The article problematizes recent findings that land reforms are more likely when landed elites break up with an autocrat. I argue that elite splits do not automatically produce redistribution; often, the autocrat must mobilize communities first. Recent research assumes that the population demands land, but cases like Chiapas (in Mexico’s periphery) show that it’s not always the case. Agricultural workers were allied with landlords to defend their livelihood from the revolution, and indigenous communities distrusted outsiders. Mexico City sent teachers to agitate and mobilize for land reform, helping peasants in the complicated legal process. I study Chiapas through process tracing and a difference-in-differences analysis of original microdata on schools and land petitions. This article clarifies when land redistribution is politically possible and contributes to understanding the policy-making process of autocracies and the relationship of public services to regime durability.
“From Resistance to Cooperation: The Effect of Land Redistribution on Literacy in Mexico”
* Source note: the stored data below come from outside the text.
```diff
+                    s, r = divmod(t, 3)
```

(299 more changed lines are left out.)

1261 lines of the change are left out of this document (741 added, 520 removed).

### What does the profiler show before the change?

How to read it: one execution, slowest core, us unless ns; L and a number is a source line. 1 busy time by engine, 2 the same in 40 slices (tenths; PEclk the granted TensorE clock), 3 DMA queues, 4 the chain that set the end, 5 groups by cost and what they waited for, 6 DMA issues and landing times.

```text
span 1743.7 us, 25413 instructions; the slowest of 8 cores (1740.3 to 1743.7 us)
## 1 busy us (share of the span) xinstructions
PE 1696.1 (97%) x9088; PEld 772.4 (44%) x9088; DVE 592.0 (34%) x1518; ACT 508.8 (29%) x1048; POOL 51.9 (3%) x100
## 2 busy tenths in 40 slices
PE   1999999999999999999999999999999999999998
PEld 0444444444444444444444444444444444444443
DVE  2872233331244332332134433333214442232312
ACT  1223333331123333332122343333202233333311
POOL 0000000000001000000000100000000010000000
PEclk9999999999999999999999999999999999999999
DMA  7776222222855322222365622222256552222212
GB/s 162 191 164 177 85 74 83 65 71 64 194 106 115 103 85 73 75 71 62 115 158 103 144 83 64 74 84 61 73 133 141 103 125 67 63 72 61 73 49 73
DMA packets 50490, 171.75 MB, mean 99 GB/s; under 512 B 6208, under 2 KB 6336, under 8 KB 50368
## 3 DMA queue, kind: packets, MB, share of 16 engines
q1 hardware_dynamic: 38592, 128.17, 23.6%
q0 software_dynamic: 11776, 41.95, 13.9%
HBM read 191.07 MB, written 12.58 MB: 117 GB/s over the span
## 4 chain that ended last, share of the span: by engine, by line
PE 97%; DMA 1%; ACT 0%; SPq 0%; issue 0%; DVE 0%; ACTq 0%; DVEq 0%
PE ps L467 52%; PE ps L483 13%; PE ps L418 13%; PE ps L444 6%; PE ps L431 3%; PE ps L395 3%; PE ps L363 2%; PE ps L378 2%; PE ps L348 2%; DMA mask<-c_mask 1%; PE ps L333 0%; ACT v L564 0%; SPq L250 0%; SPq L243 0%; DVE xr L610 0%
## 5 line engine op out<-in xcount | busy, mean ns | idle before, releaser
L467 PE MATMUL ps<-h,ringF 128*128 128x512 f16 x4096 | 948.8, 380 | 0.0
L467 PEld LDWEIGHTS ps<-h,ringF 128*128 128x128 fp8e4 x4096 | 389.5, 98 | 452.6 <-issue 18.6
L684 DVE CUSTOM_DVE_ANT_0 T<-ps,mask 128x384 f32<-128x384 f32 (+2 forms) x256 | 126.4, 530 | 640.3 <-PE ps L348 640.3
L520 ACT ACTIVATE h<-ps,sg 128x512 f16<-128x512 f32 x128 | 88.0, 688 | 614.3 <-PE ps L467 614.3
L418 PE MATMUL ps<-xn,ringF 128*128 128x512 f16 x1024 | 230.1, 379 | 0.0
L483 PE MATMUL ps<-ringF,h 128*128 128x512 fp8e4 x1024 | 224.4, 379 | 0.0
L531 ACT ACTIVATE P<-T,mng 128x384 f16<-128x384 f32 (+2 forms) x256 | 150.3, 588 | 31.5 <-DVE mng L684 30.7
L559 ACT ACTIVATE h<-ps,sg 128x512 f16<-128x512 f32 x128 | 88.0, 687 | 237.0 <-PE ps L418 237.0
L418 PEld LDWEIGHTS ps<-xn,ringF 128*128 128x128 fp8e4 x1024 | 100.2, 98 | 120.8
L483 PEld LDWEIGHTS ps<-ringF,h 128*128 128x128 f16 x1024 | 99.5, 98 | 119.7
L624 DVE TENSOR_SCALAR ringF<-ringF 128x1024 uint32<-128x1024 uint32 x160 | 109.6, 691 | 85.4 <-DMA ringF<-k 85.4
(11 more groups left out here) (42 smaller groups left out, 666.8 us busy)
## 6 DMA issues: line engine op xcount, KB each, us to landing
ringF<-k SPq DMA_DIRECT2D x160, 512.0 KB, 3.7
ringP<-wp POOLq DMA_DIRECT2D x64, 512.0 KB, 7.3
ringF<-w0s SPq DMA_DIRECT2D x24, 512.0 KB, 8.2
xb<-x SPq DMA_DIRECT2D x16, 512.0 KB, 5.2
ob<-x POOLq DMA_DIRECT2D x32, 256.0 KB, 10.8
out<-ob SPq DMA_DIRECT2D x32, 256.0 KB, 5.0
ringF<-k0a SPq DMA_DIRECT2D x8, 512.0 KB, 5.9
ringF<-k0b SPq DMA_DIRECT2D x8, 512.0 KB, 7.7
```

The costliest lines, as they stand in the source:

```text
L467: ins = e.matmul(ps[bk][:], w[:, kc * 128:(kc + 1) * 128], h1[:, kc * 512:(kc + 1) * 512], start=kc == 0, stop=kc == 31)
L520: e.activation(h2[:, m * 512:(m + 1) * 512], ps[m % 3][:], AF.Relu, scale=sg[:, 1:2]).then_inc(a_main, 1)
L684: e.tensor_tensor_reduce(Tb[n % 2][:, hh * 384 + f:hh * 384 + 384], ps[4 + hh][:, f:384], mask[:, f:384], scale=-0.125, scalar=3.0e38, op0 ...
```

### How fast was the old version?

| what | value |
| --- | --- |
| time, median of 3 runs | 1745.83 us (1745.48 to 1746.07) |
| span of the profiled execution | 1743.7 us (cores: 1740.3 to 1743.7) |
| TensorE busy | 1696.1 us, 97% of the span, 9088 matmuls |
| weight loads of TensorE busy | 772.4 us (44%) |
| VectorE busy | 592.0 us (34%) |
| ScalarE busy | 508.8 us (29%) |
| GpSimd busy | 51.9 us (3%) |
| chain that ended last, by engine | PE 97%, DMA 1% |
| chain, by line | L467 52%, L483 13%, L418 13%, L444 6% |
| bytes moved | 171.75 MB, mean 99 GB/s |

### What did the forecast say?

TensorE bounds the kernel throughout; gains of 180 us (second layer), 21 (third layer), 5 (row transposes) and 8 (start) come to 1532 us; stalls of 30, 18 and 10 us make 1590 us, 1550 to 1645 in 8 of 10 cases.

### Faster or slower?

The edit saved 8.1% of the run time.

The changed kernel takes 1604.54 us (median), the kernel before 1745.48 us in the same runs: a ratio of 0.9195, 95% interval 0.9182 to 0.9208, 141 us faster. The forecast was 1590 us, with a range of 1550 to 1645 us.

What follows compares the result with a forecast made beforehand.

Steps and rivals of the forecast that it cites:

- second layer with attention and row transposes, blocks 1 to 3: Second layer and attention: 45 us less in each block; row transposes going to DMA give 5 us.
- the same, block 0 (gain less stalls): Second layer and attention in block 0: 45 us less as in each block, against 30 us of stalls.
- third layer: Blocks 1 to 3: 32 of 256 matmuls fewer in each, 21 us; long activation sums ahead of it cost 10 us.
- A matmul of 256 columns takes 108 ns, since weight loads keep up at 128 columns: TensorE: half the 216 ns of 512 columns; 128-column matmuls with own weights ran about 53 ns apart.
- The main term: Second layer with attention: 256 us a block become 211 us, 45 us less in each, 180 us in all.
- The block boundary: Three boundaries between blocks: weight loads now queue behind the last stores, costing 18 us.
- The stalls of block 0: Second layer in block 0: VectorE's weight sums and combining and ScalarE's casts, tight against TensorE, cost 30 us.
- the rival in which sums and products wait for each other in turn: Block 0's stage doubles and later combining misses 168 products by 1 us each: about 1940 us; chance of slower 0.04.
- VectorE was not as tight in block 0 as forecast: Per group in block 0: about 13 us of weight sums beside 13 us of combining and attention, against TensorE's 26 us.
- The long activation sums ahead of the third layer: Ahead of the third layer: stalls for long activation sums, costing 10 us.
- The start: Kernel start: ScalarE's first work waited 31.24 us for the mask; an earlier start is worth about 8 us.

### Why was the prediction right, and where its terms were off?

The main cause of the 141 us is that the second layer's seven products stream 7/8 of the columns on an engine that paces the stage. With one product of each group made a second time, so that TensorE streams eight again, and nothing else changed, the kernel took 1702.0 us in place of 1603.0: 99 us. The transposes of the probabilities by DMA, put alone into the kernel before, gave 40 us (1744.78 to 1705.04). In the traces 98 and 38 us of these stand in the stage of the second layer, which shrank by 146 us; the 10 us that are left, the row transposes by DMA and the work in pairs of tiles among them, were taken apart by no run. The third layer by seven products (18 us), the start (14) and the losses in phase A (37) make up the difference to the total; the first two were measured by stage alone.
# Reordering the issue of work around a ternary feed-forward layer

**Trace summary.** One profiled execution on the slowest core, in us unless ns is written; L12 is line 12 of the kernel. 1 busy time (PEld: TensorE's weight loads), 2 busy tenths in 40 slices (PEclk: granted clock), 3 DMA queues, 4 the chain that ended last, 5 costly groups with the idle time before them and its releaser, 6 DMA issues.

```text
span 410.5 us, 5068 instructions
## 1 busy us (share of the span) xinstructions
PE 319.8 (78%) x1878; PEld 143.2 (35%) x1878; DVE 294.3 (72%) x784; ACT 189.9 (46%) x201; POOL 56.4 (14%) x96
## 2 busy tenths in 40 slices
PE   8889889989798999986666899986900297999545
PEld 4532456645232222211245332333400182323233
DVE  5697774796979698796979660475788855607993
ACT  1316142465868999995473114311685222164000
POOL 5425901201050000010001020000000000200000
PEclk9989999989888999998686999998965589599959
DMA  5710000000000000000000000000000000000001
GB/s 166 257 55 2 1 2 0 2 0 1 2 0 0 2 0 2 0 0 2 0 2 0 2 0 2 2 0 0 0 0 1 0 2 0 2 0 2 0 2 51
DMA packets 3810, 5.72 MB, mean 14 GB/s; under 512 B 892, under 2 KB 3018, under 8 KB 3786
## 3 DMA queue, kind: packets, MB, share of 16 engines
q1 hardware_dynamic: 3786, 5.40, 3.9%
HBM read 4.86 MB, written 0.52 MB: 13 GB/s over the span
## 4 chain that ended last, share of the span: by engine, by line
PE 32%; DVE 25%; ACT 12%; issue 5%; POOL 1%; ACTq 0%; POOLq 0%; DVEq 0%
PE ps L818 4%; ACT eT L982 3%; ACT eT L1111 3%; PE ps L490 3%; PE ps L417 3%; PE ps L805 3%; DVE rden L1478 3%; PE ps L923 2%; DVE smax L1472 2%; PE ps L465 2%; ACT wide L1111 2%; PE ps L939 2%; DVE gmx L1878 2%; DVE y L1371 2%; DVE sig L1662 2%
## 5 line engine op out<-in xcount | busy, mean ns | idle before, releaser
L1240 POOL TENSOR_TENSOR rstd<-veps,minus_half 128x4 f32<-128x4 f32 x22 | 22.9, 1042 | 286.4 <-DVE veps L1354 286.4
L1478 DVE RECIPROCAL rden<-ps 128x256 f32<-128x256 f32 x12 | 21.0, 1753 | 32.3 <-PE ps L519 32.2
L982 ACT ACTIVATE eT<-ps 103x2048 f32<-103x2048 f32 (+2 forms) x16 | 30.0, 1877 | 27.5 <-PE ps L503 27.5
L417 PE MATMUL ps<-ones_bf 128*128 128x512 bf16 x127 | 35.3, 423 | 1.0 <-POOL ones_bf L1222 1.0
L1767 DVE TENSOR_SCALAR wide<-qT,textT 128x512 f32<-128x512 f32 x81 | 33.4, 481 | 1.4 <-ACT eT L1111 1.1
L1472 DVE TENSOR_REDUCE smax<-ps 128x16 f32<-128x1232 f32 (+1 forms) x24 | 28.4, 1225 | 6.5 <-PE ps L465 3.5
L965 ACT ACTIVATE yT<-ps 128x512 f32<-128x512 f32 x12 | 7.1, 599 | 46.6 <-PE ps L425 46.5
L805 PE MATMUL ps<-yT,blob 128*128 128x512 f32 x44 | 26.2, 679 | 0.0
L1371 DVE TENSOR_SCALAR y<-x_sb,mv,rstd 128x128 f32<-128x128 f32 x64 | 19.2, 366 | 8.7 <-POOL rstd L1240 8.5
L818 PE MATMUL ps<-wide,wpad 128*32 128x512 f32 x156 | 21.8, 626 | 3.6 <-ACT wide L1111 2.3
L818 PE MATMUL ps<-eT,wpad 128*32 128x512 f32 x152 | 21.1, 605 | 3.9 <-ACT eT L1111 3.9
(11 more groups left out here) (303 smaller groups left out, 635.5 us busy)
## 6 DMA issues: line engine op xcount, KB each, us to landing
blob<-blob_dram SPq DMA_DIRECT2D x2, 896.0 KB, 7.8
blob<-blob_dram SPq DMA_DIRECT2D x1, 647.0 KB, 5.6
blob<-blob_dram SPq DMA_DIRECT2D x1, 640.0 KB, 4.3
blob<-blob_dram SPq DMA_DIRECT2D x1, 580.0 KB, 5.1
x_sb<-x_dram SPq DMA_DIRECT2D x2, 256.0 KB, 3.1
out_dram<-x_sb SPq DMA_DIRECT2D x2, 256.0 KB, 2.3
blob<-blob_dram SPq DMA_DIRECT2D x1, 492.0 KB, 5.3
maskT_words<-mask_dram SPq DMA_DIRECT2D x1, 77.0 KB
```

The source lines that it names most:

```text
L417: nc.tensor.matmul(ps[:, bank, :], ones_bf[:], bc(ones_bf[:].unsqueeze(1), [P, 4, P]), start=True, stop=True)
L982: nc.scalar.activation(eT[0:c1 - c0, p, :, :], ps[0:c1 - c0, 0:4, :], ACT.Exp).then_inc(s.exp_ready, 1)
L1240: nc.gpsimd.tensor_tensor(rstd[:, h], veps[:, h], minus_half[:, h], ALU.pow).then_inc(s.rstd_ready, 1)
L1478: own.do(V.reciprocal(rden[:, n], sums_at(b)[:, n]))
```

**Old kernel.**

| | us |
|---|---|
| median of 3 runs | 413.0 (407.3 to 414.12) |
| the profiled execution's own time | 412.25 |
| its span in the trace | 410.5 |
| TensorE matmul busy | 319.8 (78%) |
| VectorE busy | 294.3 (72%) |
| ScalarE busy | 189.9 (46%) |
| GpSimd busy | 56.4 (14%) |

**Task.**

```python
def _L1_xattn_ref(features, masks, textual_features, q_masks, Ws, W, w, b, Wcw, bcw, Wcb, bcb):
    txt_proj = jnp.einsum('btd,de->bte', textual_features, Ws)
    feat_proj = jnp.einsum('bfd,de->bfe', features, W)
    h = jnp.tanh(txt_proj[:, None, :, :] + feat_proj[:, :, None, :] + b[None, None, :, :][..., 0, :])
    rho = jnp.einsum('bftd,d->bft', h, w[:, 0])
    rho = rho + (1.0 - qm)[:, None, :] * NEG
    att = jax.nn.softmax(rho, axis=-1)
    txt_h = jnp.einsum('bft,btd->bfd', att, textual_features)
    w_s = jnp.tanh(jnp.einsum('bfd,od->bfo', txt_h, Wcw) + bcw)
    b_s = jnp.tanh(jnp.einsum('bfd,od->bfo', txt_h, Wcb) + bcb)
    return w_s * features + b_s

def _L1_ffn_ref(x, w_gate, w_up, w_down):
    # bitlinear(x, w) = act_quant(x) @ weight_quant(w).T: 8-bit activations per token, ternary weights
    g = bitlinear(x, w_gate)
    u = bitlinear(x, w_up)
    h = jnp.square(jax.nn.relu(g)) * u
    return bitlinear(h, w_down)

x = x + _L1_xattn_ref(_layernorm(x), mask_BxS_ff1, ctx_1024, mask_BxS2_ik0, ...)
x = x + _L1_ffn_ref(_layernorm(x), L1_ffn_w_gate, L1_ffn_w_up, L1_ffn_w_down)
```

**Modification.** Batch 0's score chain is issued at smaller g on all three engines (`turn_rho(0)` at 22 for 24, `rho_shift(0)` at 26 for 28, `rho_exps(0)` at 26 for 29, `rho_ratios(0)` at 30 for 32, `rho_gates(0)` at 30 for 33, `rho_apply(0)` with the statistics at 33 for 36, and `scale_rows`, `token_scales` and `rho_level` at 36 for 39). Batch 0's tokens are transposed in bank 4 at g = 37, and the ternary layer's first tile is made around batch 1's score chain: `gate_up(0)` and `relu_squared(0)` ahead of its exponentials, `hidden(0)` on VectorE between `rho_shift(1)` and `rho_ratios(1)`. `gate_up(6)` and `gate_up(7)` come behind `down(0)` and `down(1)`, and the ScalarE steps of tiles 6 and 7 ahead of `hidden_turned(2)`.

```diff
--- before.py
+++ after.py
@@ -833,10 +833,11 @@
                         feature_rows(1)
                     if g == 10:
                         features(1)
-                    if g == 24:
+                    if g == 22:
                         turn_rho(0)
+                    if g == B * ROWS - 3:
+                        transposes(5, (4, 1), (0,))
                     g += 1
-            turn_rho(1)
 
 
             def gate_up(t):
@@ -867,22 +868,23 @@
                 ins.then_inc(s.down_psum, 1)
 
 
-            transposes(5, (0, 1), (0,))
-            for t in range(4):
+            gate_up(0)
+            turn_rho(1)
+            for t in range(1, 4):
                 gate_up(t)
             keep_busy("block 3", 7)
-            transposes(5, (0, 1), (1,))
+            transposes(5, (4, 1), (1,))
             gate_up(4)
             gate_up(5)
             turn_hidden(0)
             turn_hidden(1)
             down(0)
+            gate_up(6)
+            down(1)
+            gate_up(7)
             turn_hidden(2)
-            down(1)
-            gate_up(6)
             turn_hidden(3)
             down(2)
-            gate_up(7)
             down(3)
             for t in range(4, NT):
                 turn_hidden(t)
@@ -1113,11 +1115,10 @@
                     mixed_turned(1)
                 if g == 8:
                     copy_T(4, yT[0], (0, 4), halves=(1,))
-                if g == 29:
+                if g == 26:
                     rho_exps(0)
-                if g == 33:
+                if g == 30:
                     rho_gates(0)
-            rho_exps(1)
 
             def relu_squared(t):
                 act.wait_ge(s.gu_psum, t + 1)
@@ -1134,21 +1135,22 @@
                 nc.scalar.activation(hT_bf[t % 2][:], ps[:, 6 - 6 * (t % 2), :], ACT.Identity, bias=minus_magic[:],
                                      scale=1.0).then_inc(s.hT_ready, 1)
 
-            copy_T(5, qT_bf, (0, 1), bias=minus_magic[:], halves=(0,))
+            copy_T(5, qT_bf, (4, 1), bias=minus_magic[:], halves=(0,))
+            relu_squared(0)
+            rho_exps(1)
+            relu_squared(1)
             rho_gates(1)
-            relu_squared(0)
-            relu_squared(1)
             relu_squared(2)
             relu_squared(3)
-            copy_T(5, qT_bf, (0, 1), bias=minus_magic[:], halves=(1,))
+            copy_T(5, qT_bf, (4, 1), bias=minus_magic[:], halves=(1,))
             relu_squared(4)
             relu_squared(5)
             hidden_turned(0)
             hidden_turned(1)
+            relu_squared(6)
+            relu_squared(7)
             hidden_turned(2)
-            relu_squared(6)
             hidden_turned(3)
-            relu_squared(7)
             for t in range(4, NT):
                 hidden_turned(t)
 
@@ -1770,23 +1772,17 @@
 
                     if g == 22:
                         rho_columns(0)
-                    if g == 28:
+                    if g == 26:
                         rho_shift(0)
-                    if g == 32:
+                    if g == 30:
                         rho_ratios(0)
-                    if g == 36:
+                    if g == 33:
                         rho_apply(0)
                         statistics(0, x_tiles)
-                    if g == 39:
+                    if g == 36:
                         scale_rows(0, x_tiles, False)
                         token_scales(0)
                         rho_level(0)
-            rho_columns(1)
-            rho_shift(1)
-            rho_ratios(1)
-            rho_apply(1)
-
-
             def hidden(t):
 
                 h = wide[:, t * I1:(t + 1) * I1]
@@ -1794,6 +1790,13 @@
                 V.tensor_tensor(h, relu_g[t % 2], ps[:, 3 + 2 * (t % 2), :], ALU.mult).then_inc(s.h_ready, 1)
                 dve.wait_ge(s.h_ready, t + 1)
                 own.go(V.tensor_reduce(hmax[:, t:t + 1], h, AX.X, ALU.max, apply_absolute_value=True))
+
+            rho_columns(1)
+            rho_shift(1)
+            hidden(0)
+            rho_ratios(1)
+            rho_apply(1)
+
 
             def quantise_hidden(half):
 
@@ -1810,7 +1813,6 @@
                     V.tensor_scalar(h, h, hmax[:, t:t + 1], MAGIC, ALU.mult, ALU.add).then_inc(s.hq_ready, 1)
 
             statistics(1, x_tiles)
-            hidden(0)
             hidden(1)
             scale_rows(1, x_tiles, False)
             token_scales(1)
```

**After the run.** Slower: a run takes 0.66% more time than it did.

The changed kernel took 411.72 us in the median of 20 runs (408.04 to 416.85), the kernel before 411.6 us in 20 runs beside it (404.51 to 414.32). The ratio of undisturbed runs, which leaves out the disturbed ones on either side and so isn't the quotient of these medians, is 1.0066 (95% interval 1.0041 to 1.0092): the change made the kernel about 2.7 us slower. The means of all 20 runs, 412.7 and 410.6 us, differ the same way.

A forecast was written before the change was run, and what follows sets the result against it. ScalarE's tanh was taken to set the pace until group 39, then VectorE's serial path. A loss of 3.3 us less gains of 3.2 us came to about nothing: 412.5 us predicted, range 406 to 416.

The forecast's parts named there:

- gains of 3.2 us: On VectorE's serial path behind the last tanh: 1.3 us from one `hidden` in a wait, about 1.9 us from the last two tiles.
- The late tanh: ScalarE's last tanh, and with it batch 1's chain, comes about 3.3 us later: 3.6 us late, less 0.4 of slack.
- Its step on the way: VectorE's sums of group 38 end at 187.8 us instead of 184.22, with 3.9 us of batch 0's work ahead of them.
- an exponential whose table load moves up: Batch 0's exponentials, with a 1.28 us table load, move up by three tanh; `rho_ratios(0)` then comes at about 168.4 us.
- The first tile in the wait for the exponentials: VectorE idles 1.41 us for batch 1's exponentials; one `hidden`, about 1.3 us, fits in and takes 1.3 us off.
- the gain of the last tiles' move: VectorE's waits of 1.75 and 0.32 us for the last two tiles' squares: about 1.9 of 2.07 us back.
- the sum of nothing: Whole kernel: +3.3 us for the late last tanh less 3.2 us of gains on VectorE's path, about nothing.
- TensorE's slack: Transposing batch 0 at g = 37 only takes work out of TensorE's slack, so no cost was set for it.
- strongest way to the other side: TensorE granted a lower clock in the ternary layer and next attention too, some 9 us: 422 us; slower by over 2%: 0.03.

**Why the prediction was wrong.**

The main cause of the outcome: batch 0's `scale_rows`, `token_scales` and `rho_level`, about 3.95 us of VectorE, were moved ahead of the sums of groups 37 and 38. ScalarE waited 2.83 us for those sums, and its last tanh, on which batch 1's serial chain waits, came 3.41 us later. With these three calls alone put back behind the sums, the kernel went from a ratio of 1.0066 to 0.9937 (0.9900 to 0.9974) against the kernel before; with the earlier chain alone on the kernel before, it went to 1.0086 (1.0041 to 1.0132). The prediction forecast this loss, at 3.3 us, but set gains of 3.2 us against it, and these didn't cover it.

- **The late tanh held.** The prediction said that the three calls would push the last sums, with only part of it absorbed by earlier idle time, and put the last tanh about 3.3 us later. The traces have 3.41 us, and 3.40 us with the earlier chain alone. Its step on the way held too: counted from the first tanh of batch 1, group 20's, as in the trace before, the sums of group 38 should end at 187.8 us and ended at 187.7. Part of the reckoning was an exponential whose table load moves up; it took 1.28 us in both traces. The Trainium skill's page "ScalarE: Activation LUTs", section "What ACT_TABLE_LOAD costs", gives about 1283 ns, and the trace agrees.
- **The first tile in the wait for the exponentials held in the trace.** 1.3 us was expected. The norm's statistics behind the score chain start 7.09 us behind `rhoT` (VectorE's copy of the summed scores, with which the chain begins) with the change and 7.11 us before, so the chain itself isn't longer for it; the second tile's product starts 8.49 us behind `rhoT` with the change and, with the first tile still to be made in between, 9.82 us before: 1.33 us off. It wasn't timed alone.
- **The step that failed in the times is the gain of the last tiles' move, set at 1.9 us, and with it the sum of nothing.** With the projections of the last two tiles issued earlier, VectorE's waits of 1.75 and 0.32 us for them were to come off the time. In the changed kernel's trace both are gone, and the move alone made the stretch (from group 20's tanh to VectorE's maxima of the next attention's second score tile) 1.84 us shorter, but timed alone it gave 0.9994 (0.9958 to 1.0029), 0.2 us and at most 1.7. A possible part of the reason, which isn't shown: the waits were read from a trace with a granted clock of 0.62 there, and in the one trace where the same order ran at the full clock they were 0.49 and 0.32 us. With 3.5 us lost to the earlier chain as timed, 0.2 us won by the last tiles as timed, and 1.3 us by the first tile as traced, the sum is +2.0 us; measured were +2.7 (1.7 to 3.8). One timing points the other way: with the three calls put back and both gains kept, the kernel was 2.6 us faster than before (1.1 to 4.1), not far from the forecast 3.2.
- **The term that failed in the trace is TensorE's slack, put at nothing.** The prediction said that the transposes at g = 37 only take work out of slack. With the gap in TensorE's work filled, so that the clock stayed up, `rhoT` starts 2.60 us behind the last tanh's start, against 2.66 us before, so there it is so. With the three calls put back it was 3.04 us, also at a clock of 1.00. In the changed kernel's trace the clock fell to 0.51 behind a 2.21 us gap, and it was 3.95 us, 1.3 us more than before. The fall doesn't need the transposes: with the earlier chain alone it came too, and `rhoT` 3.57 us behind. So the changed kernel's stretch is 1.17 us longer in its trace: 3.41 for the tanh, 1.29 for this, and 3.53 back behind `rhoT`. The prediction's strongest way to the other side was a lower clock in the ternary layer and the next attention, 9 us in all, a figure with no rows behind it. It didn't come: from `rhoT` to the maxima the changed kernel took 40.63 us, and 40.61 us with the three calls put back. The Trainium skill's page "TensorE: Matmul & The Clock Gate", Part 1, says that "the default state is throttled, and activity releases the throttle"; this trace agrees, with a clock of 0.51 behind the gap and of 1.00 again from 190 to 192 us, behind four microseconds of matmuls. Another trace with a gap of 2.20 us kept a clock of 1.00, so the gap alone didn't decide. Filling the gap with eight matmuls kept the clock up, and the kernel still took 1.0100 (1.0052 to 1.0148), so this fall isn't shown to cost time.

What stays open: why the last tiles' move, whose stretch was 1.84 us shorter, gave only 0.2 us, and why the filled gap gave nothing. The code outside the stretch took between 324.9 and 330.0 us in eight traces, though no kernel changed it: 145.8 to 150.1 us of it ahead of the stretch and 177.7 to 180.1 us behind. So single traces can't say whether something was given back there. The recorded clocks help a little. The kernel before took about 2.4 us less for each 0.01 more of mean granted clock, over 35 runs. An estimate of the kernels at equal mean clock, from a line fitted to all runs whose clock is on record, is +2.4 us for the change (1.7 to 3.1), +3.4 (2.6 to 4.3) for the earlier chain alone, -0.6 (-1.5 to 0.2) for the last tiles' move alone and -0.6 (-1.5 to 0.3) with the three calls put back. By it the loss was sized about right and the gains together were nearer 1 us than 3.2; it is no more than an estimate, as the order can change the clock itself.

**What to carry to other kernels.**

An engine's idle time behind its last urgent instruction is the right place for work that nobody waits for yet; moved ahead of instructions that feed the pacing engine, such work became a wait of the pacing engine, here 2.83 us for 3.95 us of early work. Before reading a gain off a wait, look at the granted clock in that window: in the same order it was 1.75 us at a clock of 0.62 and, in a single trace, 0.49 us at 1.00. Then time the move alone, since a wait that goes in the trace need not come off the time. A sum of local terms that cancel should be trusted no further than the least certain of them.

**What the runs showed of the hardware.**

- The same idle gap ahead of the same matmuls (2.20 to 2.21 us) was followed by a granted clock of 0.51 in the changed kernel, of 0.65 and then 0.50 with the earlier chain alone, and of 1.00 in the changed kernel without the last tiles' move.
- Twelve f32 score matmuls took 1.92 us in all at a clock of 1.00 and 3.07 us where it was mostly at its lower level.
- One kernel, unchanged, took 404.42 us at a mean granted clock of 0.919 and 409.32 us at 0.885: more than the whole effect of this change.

The article studies the long-term effects of land redistribution on literacy rates. Development economists have observed that land redistribution in rural societies reduces education enrollments because family farms employ child labor. I argue that this is not necessarily the case; it depends on how land reform is implemented. I study the early expansion of public education in Mexico and propose that peasant communities responded with more enthusiasm to schools when they received land from the hands of teachers. Empirically, I use process tracing and original microdata to compare two federative states, Chiapas and Oaxaca. In Chiapas, teachers participated in property redistribution so that land grants positively affected literacy in the following decade. In contrast, land grants negatively affected Oaxaca, where teachers did not participate.